2. I doesn't matter if I drink too much, eat what I like and smoke cigarettes;  Alcohol, food and cigarettes calm me down and make me feel better.

3. I am unloveable; I am always attracted to men who don't feel the same way about me.

4. I will never have an "only child"; It is just not right, it isn't normal.

5. I am ambitious; I will have an amazing career and be well known for my professional ability.

6. I am not an exercise fanatic; Sometimes, I throw myself into exercise but I can just as easily choose to be a sloth.

7. I am different; I will never turn out like my mother or father. They are so different to how I imagine myself in the future.

8. I am creative; I am and always will be creative and have this as part of my life. I love performing, I take awesome photographs, I make my own clothes, I will be amazing.

9. I am a city girl; I grew up in a small country town. I never want to live in the country, it is so boring.
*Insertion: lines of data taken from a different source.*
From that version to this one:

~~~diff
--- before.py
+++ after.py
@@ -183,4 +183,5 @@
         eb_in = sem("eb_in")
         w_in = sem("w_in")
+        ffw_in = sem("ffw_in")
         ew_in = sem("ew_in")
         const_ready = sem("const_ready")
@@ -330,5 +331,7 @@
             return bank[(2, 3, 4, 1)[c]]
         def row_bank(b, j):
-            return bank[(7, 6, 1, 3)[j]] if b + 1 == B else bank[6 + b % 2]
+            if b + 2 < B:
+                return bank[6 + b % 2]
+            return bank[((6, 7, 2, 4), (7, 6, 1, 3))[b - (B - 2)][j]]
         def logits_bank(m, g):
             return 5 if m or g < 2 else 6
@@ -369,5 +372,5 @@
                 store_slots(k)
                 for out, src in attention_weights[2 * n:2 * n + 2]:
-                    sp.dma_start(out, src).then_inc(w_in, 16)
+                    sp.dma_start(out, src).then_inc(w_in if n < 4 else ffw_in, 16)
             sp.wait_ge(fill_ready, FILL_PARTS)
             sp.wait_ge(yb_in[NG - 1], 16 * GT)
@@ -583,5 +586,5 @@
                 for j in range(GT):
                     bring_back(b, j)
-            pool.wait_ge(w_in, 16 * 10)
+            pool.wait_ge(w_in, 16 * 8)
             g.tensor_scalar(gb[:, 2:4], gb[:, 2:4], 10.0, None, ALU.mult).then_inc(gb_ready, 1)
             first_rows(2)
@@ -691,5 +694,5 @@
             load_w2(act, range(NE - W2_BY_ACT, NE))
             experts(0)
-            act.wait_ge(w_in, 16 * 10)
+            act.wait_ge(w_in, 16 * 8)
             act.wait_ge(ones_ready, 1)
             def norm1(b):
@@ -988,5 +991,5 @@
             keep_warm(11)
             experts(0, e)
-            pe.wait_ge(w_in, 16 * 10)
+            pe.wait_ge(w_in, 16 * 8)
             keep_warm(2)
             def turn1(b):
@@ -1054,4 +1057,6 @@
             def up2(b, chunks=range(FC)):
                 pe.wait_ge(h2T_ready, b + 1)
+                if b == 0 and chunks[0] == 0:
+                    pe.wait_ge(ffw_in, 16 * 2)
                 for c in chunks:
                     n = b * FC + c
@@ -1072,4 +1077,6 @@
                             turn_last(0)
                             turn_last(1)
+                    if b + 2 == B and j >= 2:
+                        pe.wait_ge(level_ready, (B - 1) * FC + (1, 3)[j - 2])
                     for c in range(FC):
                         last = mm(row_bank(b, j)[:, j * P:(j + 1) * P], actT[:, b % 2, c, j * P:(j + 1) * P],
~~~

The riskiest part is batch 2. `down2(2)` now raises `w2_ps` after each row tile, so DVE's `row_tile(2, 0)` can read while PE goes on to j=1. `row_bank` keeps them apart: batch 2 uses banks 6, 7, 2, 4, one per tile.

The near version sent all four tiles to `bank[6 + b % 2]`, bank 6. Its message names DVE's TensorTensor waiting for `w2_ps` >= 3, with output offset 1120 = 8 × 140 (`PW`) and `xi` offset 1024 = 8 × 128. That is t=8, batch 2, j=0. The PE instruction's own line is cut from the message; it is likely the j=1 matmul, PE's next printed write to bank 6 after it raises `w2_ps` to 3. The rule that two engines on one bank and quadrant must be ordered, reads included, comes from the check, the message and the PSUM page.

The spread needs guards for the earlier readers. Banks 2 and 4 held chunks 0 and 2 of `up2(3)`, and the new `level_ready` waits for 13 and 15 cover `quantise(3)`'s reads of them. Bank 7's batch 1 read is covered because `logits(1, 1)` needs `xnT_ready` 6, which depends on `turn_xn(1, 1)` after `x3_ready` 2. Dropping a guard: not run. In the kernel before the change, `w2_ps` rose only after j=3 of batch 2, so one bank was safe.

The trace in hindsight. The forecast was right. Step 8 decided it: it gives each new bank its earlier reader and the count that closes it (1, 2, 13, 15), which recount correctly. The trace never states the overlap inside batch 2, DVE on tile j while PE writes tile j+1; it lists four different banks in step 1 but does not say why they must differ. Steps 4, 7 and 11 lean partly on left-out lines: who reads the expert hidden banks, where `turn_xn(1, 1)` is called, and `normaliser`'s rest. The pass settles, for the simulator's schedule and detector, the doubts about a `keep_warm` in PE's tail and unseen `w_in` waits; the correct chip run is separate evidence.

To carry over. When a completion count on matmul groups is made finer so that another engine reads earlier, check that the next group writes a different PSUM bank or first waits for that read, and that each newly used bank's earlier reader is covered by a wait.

10. I will always feel scared and worthless; On the outside, I am confident but underneath this is who I really am.

Twenties and fifties
10 things I know in my fifties

1. I have a healthy attitude to food and exercise and can stay a healthy weight. But it wasn't always so. I was obese when I was at my heaviest. I have lost 36kg since my fattest stage. Now I know I need be mindful and pay attention to the connection between food and exercise and weight.
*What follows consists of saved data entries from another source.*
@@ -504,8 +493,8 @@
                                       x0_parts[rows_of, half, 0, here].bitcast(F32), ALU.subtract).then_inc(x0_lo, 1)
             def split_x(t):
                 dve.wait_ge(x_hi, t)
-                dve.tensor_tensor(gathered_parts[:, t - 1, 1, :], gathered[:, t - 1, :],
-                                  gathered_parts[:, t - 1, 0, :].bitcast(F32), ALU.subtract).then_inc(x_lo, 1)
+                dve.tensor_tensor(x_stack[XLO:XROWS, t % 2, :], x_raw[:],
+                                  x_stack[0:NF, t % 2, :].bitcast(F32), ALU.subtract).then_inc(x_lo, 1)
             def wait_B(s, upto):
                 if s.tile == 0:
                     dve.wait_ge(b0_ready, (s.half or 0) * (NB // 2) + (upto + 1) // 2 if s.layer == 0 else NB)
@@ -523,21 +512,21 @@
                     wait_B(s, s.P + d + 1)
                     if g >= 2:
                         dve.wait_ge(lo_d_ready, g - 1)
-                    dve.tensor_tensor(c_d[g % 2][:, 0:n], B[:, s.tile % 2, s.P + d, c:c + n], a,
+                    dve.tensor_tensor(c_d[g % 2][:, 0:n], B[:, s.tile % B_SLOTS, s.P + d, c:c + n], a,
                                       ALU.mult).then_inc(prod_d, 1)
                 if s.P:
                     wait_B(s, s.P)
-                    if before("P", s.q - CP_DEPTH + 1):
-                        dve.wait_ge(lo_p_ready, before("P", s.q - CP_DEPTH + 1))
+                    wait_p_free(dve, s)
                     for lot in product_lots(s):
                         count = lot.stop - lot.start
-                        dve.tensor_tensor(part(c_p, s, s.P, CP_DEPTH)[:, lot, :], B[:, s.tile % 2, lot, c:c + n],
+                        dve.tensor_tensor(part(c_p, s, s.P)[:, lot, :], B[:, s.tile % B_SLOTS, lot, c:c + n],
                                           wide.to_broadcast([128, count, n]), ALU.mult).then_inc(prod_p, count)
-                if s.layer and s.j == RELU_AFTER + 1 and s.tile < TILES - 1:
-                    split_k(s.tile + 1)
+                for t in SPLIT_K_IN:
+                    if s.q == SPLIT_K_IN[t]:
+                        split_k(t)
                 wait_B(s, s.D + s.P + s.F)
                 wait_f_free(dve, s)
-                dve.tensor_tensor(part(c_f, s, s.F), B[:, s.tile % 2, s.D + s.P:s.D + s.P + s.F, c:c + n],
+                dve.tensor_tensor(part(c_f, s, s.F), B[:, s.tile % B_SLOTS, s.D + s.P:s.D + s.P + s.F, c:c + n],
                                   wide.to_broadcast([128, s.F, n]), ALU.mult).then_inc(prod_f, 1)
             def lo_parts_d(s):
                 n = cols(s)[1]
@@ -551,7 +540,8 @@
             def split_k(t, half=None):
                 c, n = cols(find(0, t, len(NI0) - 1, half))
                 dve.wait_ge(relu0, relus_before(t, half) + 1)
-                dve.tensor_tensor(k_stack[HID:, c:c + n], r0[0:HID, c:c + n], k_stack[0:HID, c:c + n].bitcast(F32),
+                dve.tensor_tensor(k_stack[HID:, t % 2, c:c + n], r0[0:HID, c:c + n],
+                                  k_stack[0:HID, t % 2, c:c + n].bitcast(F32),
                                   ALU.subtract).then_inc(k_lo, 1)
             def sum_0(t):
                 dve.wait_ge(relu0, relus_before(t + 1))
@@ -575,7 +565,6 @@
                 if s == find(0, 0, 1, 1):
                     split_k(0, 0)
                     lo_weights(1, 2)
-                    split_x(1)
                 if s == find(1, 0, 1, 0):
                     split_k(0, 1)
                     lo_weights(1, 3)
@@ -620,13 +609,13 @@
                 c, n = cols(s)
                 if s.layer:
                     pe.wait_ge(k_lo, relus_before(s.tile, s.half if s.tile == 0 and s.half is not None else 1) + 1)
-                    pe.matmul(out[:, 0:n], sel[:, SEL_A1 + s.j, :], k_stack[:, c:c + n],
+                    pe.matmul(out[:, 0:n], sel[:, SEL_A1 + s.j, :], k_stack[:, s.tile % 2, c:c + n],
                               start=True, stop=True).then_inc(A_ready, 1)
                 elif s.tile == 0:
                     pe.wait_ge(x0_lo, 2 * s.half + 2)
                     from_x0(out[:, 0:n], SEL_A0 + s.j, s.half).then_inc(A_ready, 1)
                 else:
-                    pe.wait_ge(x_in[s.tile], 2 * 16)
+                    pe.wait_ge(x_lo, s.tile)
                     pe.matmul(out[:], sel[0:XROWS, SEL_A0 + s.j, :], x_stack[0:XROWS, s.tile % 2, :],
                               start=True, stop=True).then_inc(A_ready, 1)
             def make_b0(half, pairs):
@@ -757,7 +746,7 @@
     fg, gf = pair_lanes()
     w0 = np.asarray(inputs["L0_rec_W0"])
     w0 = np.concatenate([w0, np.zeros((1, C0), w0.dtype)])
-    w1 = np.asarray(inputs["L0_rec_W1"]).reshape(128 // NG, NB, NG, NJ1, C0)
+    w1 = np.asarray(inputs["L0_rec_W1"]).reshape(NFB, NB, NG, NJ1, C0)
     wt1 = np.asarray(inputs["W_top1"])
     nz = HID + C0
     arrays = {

2. Self soothing with alcohol, food and cigarettes makes me feel worse in the long run. From an emotional over-eater and drinker, I have only recently realised that a walk or meditation is so much more long lasting (and healthier) though I still break out from time to time when I feel overwhelmed.
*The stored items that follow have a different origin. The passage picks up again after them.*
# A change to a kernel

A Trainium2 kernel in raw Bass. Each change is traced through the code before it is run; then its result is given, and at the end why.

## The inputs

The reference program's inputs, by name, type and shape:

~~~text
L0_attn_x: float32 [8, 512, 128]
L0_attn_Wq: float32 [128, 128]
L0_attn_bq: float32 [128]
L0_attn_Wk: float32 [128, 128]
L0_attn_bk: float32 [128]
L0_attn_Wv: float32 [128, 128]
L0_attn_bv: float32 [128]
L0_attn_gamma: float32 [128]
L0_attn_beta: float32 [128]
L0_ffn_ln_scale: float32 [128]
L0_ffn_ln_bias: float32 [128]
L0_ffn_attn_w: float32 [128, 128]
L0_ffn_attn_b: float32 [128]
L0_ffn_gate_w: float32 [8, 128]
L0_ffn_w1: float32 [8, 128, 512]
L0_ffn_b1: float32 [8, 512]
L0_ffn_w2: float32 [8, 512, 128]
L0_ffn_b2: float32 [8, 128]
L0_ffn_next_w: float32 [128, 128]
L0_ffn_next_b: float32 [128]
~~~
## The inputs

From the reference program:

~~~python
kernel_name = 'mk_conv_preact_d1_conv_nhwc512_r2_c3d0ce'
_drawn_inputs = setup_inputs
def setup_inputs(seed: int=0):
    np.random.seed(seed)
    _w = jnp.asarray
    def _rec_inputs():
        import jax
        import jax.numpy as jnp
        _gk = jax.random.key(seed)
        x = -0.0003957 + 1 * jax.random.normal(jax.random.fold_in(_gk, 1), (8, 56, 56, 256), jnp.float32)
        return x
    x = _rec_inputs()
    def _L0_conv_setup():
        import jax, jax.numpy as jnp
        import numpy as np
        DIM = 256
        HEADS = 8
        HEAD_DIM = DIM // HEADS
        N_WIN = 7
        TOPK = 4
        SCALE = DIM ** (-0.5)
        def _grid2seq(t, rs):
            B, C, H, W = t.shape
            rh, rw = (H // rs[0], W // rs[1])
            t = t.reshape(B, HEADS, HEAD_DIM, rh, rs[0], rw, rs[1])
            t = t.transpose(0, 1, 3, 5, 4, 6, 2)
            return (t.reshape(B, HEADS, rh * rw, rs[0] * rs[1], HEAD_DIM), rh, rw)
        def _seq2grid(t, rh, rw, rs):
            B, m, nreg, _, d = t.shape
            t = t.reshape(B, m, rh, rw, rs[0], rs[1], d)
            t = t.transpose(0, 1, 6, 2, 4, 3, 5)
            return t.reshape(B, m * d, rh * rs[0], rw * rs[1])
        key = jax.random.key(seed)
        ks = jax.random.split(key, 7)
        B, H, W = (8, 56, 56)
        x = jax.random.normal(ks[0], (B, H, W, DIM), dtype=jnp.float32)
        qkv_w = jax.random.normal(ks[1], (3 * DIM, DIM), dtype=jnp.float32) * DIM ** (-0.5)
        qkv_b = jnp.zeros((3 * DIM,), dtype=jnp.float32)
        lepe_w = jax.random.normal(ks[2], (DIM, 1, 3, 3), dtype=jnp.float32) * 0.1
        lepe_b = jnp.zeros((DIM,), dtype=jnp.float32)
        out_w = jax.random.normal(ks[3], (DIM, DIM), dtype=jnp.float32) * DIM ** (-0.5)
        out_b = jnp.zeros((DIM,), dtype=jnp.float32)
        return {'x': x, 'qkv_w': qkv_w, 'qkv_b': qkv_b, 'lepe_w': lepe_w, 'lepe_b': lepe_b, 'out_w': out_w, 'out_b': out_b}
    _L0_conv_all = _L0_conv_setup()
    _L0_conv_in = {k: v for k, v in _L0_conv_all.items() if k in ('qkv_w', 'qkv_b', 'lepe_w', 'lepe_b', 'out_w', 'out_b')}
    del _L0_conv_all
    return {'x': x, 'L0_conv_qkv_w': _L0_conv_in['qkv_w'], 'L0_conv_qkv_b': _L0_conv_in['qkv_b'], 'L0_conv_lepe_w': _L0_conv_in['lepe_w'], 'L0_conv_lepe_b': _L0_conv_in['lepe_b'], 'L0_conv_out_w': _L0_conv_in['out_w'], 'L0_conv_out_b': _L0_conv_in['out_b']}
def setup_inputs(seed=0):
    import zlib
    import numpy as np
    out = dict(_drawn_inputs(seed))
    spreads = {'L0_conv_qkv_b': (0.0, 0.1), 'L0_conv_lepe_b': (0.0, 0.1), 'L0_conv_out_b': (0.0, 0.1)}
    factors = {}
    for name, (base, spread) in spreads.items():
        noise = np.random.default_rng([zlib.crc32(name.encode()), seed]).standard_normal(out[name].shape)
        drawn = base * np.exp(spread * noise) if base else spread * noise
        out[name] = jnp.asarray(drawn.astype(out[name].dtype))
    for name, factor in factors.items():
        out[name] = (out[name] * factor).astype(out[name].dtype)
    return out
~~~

3. My husband is my best friend; he is generous and loving, (as well as annoying and frustrating) but we share similar interests and care passionately (mostly) about the same things. This is what counts in a relationship.

4. I had one child because I thought a career was more important to me. Many people wished we had more children. I had serious regrets about this in my forties and only recently forgave myself for my choice. I have a wonderful (twenty-two year old) son. I cherish him dearly.

5. My career path took several unexpected turns. I didn't end up heading a government department as I imagined but rather ran a successful business with my husband. We lived together, worked together and often disagreed together and (yes we did) survive together.

6. I love exercise. Now I can't imagine a day without doing some strenuous activity. I love the feeling when I have worked out. About 5 years ago, a walk around the block felt too strenuous.

7. I have my mother's and father's best and worst characteristics and I am working on making the most of the best and the least of the worst..I love them both but still pull myself up hard when I hear myself speak or see myself behave like one of them.

8. I am creative but I have to make time to ensure I don't let it slip into the background. I love making art and photography. It is too easy for me to undervalue my creativity and let it slip.

9. My heart is in the country and this is where I feel most alive. I love country music. I am at peace when surrounded by nature. I yearn for a life where I can have the best of the country and the city where I live.

10. I am worthy, loveable and significant. Five years ago, I did the Hoffman Process and completely re-engineered my feelings of self worth. I moved from being an angry and unhappy critic to a (mostly) loving and (mostly) forgiving woman. My dips into self regret and misery are spaced further and further apart.. Hooray!